Um carro alugado e uma faca de cozinha, além da disposição de morrer por uma causa. Foi só disso que precisou um suspeito agressor islâmico para espalhar a morte e o terror no centro de Londres. O ataque lançado diante da sede do Parlamento deixou quatro mortos e dezenas de feridos. Foi o mais recente de uma sequência de incidentes terroristas na Europa envolvendo pouca tecnologia, mas ganhando alto destaque. E, para falar francamente, não há muito o que as autoridades possam fazer nas ruas para impedi-los.

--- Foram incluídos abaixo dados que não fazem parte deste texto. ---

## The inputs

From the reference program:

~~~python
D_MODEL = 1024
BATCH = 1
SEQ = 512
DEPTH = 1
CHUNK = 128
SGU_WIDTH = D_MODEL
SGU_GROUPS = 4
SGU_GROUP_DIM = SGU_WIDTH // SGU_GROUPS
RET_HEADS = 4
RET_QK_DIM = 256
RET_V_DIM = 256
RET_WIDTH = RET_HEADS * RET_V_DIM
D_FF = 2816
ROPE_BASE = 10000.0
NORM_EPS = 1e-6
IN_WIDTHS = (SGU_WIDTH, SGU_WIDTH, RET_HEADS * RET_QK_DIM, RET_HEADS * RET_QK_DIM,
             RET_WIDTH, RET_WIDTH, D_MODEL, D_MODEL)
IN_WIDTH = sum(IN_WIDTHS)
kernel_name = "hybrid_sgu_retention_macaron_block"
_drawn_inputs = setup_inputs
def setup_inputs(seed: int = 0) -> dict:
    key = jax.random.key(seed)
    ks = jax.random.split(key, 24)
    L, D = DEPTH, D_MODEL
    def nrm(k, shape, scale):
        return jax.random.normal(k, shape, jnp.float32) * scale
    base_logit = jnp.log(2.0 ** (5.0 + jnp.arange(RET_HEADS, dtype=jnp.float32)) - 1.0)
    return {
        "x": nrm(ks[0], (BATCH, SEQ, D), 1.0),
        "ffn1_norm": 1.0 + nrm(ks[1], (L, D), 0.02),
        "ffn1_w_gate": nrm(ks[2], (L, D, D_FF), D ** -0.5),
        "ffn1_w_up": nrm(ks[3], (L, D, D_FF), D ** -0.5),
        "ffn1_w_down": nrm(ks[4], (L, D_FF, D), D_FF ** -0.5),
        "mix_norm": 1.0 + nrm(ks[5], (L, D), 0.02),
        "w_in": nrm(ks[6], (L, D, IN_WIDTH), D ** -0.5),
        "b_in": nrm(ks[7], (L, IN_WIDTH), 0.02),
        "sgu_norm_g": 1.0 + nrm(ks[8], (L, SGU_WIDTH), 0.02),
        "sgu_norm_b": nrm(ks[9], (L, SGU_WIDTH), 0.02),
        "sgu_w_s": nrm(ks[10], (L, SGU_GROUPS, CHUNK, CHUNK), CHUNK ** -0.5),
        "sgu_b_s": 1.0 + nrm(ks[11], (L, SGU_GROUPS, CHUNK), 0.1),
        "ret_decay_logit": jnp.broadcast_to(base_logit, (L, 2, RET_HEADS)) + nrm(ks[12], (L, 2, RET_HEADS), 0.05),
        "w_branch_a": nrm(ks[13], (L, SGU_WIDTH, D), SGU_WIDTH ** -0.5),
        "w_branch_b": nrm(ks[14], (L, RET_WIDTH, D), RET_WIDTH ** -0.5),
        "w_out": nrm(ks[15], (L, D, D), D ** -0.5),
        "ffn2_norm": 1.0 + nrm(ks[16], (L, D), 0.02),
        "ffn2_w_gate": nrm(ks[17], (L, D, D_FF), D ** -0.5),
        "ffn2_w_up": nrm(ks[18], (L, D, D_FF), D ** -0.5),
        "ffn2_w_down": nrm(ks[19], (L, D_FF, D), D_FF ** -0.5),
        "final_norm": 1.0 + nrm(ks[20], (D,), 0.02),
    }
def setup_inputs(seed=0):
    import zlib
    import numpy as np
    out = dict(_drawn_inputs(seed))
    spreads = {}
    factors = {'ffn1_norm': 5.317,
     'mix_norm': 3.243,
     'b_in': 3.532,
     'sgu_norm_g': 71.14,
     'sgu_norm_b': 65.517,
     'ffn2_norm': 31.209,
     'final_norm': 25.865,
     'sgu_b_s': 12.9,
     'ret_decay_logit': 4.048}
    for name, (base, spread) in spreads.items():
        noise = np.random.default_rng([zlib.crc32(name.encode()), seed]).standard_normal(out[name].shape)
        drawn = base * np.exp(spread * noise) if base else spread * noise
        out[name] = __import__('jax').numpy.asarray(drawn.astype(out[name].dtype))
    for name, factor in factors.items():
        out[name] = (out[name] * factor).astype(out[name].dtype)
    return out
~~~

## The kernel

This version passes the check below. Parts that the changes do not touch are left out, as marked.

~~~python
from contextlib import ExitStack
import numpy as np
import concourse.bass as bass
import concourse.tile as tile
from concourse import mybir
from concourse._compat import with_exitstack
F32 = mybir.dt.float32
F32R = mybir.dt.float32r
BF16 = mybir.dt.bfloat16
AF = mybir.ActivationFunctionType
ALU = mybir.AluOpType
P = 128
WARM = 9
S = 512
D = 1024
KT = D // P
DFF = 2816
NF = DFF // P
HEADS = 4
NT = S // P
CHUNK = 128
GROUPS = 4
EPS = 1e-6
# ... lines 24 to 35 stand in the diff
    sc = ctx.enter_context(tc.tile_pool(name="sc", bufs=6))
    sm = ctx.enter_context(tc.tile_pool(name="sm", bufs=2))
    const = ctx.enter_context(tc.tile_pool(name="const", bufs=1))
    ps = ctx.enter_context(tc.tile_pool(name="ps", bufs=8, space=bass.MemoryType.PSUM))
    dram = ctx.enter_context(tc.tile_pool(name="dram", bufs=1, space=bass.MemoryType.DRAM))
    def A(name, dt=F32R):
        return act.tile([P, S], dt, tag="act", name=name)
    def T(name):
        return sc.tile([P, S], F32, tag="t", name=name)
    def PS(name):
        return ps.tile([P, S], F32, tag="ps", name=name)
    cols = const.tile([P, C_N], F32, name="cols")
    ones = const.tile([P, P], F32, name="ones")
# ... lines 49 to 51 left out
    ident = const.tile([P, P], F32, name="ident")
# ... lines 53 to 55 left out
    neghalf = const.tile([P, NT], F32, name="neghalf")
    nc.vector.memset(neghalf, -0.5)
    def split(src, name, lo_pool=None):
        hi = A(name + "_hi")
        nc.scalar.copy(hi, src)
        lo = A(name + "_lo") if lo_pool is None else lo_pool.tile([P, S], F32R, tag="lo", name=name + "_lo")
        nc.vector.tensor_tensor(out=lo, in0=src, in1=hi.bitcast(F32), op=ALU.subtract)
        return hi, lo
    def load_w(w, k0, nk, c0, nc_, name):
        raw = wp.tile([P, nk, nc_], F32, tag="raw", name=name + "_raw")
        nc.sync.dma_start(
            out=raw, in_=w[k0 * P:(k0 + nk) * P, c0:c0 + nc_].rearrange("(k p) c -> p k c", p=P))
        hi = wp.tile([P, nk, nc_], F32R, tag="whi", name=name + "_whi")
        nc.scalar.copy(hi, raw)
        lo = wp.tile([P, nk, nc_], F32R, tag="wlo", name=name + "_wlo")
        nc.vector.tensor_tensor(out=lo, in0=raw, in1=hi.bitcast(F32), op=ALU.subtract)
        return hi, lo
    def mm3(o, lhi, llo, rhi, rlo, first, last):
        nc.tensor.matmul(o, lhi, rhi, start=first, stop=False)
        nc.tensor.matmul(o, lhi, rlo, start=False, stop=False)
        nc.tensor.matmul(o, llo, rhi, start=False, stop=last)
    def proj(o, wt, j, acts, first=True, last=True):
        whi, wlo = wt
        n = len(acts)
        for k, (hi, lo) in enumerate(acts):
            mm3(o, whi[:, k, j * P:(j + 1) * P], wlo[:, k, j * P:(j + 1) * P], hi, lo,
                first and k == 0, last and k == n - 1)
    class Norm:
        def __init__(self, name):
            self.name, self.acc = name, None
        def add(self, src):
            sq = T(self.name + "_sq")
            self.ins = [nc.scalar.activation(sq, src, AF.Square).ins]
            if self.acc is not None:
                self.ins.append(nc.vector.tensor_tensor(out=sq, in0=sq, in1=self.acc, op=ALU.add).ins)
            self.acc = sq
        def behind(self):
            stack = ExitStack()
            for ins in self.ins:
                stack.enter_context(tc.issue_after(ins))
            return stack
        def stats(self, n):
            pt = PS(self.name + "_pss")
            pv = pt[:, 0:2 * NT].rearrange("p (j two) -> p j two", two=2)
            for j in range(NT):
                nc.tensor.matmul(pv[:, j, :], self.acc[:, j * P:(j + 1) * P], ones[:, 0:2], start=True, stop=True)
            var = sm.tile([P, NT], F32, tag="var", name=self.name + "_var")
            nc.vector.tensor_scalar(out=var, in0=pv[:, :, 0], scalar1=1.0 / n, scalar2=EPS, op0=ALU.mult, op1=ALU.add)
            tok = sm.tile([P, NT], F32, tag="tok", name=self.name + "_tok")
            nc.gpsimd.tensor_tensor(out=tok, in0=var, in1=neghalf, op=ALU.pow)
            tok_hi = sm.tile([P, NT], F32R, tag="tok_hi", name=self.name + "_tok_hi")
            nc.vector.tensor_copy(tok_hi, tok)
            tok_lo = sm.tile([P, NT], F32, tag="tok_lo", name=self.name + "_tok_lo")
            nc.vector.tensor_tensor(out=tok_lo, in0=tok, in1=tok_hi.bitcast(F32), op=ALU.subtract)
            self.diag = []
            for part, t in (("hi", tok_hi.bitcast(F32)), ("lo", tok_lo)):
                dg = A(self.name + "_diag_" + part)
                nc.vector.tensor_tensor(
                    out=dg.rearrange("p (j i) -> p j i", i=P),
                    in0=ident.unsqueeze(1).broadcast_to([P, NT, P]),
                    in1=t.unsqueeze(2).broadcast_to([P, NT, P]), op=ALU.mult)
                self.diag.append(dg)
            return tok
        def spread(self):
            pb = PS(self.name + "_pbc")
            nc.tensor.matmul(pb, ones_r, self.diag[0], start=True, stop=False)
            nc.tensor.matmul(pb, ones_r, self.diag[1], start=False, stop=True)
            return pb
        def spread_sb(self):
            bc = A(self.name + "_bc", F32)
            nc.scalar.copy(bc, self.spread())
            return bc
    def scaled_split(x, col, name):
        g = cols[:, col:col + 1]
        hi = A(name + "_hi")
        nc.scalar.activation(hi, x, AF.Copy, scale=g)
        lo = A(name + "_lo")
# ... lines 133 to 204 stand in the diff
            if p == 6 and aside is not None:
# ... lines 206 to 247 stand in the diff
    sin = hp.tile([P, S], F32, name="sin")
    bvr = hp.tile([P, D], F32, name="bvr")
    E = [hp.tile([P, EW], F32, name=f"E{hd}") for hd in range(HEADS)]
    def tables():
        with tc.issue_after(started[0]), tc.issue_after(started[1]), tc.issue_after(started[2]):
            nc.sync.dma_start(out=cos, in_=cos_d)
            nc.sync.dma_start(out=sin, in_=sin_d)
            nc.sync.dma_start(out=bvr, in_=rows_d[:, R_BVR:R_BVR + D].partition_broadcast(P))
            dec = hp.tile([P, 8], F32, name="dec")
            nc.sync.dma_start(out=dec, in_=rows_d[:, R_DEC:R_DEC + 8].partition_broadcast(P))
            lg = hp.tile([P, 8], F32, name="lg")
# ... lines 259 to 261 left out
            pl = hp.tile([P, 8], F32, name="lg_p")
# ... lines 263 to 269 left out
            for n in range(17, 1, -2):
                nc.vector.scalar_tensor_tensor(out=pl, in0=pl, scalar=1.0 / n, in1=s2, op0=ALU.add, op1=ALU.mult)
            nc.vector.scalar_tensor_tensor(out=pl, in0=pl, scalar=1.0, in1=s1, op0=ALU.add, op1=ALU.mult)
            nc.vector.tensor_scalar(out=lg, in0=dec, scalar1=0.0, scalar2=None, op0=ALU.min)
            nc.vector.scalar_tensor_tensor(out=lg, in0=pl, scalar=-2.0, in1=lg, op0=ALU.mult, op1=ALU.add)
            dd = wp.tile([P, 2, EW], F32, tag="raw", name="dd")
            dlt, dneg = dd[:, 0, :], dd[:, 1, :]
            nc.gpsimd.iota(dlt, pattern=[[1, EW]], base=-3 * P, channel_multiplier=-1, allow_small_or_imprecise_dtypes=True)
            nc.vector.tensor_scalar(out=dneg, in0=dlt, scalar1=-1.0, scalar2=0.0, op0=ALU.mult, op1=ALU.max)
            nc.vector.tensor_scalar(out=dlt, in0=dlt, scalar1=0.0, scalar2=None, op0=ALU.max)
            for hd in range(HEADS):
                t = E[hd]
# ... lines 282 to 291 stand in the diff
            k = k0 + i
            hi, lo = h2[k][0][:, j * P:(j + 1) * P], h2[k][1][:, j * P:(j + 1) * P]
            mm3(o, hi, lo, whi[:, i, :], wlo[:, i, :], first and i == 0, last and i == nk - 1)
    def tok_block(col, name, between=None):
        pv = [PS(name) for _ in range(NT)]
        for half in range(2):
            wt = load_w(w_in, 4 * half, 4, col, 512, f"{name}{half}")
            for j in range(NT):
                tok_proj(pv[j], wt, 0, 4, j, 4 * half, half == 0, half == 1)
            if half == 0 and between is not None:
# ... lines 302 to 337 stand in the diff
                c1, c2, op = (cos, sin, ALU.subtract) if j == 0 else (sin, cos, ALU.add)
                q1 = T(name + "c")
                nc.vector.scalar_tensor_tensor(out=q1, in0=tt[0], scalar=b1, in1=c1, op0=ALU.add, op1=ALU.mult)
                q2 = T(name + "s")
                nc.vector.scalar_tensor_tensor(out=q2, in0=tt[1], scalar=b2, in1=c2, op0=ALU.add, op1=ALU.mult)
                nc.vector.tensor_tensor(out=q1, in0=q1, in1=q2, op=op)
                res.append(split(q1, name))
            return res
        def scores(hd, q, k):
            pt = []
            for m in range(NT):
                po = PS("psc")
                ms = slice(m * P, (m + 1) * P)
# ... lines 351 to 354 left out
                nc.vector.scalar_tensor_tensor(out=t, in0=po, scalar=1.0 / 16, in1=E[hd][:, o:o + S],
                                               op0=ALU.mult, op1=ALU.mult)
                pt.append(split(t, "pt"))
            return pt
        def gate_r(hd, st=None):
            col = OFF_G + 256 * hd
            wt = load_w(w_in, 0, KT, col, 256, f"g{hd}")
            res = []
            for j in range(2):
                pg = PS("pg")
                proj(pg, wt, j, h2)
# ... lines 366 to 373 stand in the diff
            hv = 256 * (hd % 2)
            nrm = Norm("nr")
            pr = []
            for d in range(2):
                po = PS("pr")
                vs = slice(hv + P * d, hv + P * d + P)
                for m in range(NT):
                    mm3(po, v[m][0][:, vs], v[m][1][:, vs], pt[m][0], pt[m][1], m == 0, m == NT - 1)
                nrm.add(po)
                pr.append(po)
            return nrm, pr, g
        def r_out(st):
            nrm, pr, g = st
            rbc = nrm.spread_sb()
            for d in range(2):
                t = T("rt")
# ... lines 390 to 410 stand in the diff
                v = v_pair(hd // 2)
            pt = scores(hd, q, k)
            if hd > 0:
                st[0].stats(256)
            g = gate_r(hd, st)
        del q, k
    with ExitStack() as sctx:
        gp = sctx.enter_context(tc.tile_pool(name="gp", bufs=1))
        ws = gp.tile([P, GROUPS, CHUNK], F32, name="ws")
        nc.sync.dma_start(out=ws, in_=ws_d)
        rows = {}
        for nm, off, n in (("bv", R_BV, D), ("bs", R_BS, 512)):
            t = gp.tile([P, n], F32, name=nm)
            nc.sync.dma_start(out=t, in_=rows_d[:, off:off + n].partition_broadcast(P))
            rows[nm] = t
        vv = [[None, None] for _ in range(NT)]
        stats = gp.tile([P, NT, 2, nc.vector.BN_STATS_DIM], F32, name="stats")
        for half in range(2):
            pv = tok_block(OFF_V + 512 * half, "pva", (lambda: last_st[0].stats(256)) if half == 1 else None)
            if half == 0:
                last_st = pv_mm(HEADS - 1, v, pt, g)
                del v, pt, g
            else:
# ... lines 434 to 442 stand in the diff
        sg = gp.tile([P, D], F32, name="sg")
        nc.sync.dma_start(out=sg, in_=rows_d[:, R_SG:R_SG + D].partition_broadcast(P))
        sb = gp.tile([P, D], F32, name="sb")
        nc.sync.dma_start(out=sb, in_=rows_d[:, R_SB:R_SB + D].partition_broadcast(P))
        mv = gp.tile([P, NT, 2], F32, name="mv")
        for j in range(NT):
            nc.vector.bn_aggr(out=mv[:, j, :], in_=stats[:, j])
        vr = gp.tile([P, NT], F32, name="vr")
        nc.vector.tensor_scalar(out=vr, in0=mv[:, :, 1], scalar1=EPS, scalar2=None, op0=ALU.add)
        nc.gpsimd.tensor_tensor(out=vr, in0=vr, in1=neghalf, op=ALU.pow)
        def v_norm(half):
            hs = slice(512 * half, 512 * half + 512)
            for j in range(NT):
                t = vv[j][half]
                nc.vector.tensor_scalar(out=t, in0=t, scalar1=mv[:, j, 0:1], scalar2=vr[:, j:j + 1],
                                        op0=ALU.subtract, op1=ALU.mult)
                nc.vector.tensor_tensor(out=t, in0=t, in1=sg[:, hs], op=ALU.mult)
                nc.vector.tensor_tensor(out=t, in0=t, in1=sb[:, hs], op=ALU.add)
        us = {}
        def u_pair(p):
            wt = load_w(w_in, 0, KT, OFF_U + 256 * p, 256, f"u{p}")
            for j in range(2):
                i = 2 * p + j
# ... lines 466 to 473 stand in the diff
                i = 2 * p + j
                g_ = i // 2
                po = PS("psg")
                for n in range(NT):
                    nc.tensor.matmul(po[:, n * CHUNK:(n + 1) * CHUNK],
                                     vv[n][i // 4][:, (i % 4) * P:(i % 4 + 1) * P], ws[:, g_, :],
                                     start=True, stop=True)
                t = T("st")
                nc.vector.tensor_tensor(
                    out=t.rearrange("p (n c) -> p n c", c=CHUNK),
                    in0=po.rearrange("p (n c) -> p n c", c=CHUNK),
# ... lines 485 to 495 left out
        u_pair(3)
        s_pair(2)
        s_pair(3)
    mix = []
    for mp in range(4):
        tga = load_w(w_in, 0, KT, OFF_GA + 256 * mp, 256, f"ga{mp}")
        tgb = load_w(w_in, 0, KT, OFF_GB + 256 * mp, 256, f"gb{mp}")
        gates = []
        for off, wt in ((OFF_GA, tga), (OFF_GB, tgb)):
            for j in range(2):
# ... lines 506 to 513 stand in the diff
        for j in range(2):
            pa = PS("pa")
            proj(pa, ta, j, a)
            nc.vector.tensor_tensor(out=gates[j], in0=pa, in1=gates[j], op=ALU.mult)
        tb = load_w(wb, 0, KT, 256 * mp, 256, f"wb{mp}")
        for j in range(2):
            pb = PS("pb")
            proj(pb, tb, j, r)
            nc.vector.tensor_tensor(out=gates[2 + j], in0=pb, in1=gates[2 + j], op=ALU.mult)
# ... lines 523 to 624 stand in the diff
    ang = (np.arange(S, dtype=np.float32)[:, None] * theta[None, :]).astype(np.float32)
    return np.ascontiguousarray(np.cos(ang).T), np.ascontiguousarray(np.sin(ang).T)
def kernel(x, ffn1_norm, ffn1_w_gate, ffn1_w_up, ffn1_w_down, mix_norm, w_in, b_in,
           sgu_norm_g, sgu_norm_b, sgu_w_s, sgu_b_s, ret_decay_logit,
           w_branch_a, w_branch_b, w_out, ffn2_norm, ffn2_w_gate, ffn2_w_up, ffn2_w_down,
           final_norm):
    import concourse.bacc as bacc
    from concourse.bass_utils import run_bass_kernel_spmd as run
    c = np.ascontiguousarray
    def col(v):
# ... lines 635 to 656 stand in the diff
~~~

O trabalho policial e de inteligência competente pode evitar tais incidentes e salvar vidas, como nos mostrou a história recente da Europa. A ameaça mais grave é mais difícil de confrontar, embora não impossível: é a possibilidade de ataques terroristas enfraquecerem as sociedades ocidentais, ao alimentar as divisões e o ódio contra muçulmanos. No entanto, diante da onda contemporânea de ataques terroristas de inspiração islâmica, é fácil esquecer que a Europa já passou por tormentos semelhantes no passado e emergiu com a paz restaurada e suas instituições democráticas intactas.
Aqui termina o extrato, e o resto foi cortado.